▸ Data under study

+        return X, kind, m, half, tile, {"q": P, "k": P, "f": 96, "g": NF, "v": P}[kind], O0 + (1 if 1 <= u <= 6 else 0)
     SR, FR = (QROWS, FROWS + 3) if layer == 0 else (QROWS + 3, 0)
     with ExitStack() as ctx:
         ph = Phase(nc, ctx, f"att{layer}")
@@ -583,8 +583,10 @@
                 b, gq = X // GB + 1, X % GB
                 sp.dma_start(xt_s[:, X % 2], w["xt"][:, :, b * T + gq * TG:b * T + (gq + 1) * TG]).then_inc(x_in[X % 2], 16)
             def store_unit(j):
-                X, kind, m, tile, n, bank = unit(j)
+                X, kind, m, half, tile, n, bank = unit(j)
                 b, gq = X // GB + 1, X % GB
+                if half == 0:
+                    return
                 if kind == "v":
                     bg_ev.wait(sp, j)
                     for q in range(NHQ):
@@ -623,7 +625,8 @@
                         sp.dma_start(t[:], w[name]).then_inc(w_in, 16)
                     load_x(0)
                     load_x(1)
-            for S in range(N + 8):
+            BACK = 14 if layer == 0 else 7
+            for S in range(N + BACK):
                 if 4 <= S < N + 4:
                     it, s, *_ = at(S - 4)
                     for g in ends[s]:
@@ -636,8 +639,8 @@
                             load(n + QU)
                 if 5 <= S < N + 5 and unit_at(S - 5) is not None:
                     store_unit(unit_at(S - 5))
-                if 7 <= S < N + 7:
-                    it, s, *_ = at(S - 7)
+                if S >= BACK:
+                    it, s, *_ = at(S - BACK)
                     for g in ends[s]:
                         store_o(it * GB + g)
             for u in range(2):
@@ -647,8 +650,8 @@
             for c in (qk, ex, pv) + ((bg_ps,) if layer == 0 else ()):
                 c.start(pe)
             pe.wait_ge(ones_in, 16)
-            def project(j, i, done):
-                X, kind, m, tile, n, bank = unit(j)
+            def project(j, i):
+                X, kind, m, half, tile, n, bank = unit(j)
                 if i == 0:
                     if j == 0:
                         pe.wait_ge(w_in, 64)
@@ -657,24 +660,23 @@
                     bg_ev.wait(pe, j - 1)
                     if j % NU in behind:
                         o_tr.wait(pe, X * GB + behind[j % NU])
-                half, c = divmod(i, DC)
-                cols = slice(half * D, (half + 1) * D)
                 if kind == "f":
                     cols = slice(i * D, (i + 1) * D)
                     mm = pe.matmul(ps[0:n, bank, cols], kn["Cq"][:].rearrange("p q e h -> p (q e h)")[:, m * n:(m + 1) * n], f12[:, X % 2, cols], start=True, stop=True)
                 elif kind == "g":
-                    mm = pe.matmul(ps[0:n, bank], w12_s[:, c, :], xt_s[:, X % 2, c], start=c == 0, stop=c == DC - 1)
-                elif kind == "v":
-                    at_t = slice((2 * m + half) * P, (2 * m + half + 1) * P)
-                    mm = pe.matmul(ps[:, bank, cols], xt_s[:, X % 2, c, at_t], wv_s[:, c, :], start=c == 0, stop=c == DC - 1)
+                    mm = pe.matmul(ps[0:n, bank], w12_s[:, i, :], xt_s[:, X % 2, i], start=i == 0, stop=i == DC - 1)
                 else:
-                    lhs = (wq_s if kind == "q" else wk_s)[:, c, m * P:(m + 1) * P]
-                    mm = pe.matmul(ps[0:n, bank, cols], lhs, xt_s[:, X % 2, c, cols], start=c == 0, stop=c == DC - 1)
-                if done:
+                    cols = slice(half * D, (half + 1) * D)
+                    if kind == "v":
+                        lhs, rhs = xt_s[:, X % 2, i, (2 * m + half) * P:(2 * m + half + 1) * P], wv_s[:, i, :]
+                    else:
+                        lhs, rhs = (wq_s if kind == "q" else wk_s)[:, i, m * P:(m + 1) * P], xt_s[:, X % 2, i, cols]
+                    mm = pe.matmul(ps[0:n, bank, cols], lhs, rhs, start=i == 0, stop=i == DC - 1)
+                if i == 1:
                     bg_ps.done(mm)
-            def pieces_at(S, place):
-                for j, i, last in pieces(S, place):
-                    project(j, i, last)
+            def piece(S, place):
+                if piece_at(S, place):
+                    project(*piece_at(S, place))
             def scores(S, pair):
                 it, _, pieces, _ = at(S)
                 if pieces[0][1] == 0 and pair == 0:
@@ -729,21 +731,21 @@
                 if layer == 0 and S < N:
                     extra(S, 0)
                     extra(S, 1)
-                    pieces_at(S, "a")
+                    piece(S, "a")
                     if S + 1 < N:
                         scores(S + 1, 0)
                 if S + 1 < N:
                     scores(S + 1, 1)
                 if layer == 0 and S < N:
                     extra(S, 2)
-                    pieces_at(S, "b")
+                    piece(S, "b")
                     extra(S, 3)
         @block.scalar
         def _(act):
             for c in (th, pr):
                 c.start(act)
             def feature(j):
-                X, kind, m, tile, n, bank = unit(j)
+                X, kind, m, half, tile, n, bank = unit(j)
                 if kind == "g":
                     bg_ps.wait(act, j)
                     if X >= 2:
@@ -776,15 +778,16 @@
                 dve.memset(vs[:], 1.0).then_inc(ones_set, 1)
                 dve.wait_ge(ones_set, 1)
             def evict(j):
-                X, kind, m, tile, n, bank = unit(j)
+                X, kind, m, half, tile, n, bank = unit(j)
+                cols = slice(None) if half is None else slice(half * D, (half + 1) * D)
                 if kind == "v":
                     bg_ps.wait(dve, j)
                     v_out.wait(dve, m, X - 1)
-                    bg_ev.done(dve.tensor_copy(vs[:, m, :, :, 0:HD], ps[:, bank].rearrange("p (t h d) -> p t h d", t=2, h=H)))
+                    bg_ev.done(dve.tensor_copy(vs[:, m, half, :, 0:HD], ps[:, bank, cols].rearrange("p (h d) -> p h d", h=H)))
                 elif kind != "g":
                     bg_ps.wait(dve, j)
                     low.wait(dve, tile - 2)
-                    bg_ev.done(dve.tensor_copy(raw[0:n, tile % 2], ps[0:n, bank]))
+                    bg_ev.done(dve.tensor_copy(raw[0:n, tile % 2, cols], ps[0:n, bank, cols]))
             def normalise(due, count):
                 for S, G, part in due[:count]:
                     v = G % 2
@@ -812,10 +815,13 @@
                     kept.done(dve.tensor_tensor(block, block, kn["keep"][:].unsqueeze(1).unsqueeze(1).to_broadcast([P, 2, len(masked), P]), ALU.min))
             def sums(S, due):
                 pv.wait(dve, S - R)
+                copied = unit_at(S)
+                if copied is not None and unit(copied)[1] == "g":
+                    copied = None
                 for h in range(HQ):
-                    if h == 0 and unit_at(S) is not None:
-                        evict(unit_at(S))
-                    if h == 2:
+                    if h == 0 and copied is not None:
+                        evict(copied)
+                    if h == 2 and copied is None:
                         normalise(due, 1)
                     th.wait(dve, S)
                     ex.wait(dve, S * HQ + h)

▸ Task requirements
The answer should consist of the lines from the first line of the entries through the line with "if j % NU in", copied exactly.

▸ Response to the exercise
+        return X, kind, m, half, tile, {"q": P, "k": P, "f": 96, "g": NF, "v": P}[kind], O0 + (1 if 1 <= u <= 6 else 0)
     SR, FR = (QROWS, FROWS + 3) if layer == 0 else (QROWS + 3, 0)
     with ExitStack() as ctx:
         ph = Phase(nc, ctx, f"att{layer}")
@@ -583,8 +583,10 @@
                 b, gq = X // GB + 1, X % GB
                 sp.dma_start(xt_s[:, X % 2], w["xt"][:, :, b * T + gq * TG:b * T + (gq + 1) * TG]).then_inc(x_in[X % 2], 16)
             def store_unit(j):
-                X, kind, m, tile, n, bank = unit(j)
+                X, kind, m, half, tile, n, bank = unit(j)
                 b, gq = X // GB + 1, X % GB
+                if half == 0:
+                    return
                 if kind == "v":
                     bg_ev.wait(sp, j)
                     for q in range(NHQ):
@@ -623,7 +625,8 @@
                         sp.dma_start(t[:], w[name]).then_inc(w_in, 16)
                     load_x(0)
                     load_x(1)
-            for S in range(N + 8):
+            BACK = 14 if layer == 0 else 7
+            for S in range(N + BACK):
                 if 4 <= S < N + 4:
                     it, s, *_ = at(S - 4)
                     for g in ends[s]:
@@ -636,8 +639,8 @@
                             load(n + QU)
                 if 5 <= S < N + 5 and unit_at(S - 5) is not None:
                     store_unit(unit_at(S - 5))
-                if 7 <= S < N + 7:
-                    it, s, *_ = at(S - 7)
+                if S >= BACK:
+                    it, s, *_ = at(S - BACK)
                     for g in ends[s]:
                         store_o(it * GB + g)
             for u in range(2):
@@ -647,8 +650,8 @@
             for c in (qk, ex, pv) + ((bg_ps,) if layer == 0 else ()):
                 c.start(pe)
             pe.wait_ge(ones_in, 16)
-            def project(j, i, done):
-                X, kind, m, tile, n, bank = unit(j)
+            def project(j, i):
+                X, kind, m, half, tile, n, bank = unit(j)
                 if i == 0:
                     if j == 0:
                         pe.wait_ge(w_in, 64)
@@ -657,24 +660,23 @@
                     bg_ev.wait(pe, j - 1)
                     if j % NU in behind:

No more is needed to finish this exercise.